> **Work item**
Please reproduce exactly the lines from the start of the records through the one containing "1. The diff", and nothing more.

[[ Dataset open ]]

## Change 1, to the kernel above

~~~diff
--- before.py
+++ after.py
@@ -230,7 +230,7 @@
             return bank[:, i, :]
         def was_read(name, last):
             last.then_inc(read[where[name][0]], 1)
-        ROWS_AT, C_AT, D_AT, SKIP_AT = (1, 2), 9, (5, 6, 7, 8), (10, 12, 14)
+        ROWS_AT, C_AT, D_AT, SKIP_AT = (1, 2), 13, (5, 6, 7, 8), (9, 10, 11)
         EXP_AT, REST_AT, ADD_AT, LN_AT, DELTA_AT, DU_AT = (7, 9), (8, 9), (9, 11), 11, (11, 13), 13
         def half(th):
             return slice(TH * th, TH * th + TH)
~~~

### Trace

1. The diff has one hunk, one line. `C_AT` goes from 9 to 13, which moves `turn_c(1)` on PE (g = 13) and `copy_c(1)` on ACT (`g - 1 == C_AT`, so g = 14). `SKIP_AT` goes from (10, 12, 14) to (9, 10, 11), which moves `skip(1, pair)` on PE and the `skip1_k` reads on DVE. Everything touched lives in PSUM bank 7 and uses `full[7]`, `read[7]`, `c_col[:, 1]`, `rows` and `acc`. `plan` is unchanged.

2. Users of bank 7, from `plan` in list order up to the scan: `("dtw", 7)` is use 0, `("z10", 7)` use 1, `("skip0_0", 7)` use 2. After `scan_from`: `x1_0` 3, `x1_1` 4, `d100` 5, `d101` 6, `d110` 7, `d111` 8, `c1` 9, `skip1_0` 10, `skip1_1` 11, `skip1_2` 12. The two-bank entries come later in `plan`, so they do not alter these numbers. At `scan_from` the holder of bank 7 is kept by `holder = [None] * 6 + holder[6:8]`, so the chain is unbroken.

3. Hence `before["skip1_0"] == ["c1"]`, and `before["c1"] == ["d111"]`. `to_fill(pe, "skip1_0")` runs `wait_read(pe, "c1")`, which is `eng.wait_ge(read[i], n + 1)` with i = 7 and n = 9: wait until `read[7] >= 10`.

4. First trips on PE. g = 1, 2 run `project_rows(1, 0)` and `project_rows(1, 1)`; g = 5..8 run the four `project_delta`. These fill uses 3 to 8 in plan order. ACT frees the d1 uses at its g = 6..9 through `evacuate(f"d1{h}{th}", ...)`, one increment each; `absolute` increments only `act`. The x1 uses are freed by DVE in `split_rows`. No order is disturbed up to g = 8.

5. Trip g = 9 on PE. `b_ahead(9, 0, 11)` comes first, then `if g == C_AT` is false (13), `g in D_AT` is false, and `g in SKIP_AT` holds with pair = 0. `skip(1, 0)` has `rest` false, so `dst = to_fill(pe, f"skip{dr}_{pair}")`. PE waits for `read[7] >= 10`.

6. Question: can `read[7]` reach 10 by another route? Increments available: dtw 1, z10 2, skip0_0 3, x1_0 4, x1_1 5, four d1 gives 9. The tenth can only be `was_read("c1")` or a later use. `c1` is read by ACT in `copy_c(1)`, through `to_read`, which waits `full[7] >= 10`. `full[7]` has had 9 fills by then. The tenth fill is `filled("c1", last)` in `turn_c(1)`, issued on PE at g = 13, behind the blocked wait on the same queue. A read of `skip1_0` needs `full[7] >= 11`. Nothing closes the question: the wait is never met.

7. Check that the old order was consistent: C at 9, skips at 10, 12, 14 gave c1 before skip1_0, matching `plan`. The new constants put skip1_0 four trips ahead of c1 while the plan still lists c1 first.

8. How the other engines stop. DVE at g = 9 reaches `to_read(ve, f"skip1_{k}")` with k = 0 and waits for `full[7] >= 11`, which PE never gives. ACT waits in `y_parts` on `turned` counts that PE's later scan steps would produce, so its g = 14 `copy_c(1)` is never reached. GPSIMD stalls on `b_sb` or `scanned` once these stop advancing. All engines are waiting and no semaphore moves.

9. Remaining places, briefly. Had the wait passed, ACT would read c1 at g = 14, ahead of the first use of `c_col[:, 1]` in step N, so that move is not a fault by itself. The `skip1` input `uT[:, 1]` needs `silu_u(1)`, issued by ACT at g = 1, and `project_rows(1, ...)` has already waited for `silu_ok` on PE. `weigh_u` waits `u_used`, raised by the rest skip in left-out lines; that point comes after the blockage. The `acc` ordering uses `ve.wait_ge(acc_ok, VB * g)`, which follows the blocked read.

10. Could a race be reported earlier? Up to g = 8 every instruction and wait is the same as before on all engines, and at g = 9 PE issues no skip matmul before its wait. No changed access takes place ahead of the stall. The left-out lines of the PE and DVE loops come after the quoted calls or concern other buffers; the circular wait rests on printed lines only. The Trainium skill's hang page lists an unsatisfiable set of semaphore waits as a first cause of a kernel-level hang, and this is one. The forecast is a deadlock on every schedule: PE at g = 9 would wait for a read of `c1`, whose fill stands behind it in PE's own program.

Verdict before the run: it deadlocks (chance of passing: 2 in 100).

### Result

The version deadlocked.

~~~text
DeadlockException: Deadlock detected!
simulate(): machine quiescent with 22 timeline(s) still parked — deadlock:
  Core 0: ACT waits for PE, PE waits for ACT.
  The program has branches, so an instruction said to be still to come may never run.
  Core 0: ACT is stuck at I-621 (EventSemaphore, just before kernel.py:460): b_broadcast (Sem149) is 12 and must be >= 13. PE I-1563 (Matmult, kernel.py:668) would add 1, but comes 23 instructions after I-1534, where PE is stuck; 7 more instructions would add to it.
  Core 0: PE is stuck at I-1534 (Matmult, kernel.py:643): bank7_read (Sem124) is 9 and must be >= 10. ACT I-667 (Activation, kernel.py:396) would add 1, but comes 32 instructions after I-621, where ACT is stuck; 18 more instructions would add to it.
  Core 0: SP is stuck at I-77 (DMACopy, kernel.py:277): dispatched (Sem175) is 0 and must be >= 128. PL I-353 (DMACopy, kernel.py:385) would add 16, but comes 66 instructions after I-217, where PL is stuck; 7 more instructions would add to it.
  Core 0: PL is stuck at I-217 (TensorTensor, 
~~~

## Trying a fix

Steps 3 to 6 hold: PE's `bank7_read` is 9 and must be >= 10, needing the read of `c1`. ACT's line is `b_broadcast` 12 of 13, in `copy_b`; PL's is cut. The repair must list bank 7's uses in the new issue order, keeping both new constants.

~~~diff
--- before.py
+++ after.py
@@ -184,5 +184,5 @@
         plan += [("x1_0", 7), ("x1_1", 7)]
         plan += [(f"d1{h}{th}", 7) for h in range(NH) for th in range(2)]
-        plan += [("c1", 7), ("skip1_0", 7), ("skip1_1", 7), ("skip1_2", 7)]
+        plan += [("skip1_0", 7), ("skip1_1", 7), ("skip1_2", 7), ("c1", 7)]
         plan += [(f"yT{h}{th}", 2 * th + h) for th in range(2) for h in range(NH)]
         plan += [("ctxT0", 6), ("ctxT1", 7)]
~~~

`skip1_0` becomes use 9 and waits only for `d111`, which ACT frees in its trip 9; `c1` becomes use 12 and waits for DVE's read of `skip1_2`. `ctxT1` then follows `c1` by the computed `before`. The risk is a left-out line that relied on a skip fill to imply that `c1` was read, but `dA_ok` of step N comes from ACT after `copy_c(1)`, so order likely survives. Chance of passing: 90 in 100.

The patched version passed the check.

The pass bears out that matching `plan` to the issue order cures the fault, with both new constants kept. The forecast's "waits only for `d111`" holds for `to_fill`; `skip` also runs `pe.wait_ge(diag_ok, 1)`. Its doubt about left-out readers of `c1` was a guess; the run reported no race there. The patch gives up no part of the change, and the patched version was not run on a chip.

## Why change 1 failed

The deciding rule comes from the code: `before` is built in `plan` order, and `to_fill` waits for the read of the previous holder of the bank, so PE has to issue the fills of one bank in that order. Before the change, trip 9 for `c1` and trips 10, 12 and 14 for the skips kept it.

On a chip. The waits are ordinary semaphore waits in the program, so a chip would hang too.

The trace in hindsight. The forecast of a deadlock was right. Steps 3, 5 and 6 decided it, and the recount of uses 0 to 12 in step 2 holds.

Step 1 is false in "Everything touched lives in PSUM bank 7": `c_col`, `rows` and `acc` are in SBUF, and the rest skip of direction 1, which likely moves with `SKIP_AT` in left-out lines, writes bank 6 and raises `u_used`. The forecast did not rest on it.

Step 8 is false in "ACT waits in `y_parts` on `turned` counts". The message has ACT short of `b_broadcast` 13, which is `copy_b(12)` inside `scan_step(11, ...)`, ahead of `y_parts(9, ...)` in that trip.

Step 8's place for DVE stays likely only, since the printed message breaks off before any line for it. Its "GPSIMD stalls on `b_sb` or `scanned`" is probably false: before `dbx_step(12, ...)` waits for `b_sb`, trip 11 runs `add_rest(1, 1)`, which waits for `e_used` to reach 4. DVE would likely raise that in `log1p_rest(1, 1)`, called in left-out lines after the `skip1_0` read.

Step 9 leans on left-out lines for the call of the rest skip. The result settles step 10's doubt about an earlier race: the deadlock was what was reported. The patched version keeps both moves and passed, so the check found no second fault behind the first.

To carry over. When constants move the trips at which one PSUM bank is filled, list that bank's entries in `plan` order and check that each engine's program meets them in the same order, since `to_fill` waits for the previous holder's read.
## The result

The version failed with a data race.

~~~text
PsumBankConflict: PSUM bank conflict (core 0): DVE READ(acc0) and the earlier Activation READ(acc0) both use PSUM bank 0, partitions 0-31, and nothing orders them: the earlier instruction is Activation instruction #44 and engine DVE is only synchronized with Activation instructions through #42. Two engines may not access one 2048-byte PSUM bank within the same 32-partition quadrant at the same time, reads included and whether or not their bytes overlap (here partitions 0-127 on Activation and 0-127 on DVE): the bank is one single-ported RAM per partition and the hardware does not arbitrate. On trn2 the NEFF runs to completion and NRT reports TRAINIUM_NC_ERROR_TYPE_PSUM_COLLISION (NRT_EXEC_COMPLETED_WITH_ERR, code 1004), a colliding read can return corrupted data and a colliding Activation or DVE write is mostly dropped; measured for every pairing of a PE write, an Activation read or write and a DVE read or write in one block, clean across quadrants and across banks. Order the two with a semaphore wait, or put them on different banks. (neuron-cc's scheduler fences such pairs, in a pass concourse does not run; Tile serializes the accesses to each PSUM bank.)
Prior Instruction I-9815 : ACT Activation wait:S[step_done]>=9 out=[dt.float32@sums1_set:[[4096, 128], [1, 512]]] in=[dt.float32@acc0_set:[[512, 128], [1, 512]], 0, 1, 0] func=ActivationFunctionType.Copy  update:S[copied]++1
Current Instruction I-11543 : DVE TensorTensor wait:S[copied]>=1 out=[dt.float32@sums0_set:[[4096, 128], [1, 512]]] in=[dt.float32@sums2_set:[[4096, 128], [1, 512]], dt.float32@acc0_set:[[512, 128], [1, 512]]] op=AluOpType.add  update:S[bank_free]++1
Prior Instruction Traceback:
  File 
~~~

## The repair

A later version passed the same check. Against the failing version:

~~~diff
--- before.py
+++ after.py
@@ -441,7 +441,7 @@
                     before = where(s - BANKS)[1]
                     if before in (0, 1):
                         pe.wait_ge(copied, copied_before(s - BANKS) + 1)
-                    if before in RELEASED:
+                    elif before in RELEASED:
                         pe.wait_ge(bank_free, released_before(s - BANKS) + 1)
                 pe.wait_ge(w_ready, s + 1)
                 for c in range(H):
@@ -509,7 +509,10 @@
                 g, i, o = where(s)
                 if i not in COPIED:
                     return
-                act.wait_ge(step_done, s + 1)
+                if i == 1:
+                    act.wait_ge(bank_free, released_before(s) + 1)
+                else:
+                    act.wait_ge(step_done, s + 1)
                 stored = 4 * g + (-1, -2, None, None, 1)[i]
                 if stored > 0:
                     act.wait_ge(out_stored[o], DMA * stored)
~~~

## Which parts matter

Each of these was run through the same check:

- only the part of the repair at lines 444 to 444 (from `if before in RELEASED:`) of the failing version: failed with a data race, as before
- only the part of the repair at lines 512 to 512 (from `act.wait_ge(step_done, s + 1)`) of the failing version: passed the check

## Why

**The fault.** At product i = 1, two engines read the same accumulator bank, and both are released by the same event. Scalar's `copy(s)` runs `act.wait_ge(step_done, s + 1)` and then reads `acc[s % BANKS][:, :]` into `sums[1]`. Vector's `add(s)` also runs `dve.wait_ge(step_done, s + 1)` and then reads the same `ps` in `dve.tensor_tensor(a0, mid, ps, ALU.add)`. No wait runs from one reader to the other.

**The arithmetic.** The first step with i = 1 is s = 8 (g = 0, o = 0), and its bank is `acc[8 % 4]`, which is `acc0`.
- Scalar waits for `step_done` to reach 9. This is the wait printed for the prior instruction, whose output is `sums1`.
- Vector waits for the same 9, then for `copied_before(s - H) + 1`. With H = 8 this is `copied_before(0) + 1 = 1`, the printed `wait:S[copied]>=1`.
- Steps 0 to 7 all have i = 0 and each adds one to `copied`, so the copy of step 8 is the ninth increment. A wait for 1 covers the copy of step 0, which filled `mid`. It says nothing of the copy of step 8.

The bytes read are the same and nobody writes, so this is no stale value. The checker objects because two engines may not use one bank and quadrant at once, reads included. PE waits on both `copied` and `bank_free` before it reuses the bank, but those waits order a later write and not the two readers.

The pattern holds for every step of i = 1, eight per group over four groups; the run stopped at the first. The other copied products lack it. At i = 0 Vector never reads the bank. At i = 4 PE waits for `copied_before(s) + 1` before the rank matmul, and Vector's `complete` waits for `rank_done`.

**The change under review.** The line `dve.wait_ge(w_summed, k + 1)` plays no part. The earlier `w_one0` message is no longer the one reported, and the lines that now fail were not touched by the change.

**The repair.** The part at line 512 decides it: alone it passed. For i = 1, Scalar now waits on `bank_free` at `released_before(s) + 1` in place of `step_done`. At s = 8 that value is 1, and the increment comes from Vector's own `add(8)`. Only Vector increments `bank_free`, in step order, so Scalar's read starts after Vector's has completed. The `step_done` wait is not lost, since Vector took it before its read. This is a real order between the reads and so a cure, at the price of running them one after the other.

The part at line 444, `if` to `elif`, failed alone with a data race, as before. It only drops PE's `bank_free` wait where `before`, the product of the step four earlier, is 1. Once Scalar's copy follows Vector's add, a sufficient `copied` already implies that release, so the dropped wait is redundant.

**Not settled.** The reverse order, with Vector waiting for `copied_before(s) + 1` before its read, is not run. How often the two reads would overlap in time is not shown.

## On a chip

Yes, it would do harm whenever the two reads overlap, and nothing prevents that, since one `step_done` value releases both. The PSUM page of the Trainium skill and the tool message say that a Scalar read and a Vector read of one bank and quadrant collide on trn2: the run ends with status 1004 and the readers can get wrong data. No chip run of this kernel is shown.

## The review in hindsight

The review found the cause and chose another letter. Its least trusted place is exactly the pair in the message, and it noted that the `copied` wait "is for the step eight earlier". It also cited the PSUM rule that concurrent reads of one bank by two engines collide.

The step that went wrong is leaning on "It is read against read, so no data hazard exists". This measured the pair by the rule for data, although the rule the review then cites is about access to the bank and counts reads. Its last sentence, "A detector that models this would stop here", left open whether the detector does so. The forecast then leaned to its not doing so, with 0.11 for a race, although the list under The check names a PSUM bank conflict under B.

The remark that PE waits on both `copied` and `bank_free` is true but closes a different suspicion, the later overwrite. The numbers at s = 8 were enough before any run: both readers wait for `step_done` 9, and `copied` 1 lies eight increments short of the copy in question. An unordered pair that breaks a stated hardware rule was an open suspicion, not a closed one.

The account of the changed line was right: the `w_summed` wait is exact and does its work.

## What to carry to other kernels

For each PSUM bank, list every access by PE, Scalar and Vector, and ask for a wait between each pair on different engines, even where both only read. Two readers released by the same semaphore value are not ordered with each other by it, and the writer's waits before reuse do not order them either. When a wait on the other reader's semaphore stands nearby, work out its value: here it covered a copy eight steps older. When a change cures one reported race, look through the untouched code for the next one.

[[ Dataset closed ]]

> **Output for this exercise**
## Change 1, to the kernel above

~~~diff
--- before.py
+++ after.py
@@ -230,7 +230,7 @@
             return bank[:, i, :]
         def was_read(name, last):
             last.then_inc(read[where[name][0]], 1)
-        ROWS_AT, C_AT, D_AT, SKIP_AT = (1, 2), 9, (5, 6, 7, 8), (10, 12, 14)
+        ROWS_AT, C_AT, D_AT, SKIP_AT = (1, 2), 13, (5, 6, 7, 8), (9, 10, 11)
         EXP_AT, REST_AT, ADD_AT, LN_AT, DELTA_AT, DU_AT = (7, 9), (8, 9), (9, 11), 11, (11, 13), 13
         def half(th):
             return slice(TH * th, TH * th + TH)
~~~

### Trace

1. The diff has one hunk, one line. `C_AT` goes from 9 to 13, which moves `turn_c(1)` on PE (g = 13) and `copy_c(1)` on ACT (`g - 1 == C_AT`, so g = 14). `SKIP_AT` goes from (10, 12, 14) to (9, 10, 11), which moves `skip(1, pair)` on PE and the `skip1_k` reads on DVE. Everything touched lives in PSUM bank 7 and uses `full[7]`, `read[7]`, `c_col[:, 1]`, `rows` and `acc`. `plan` is unchanged.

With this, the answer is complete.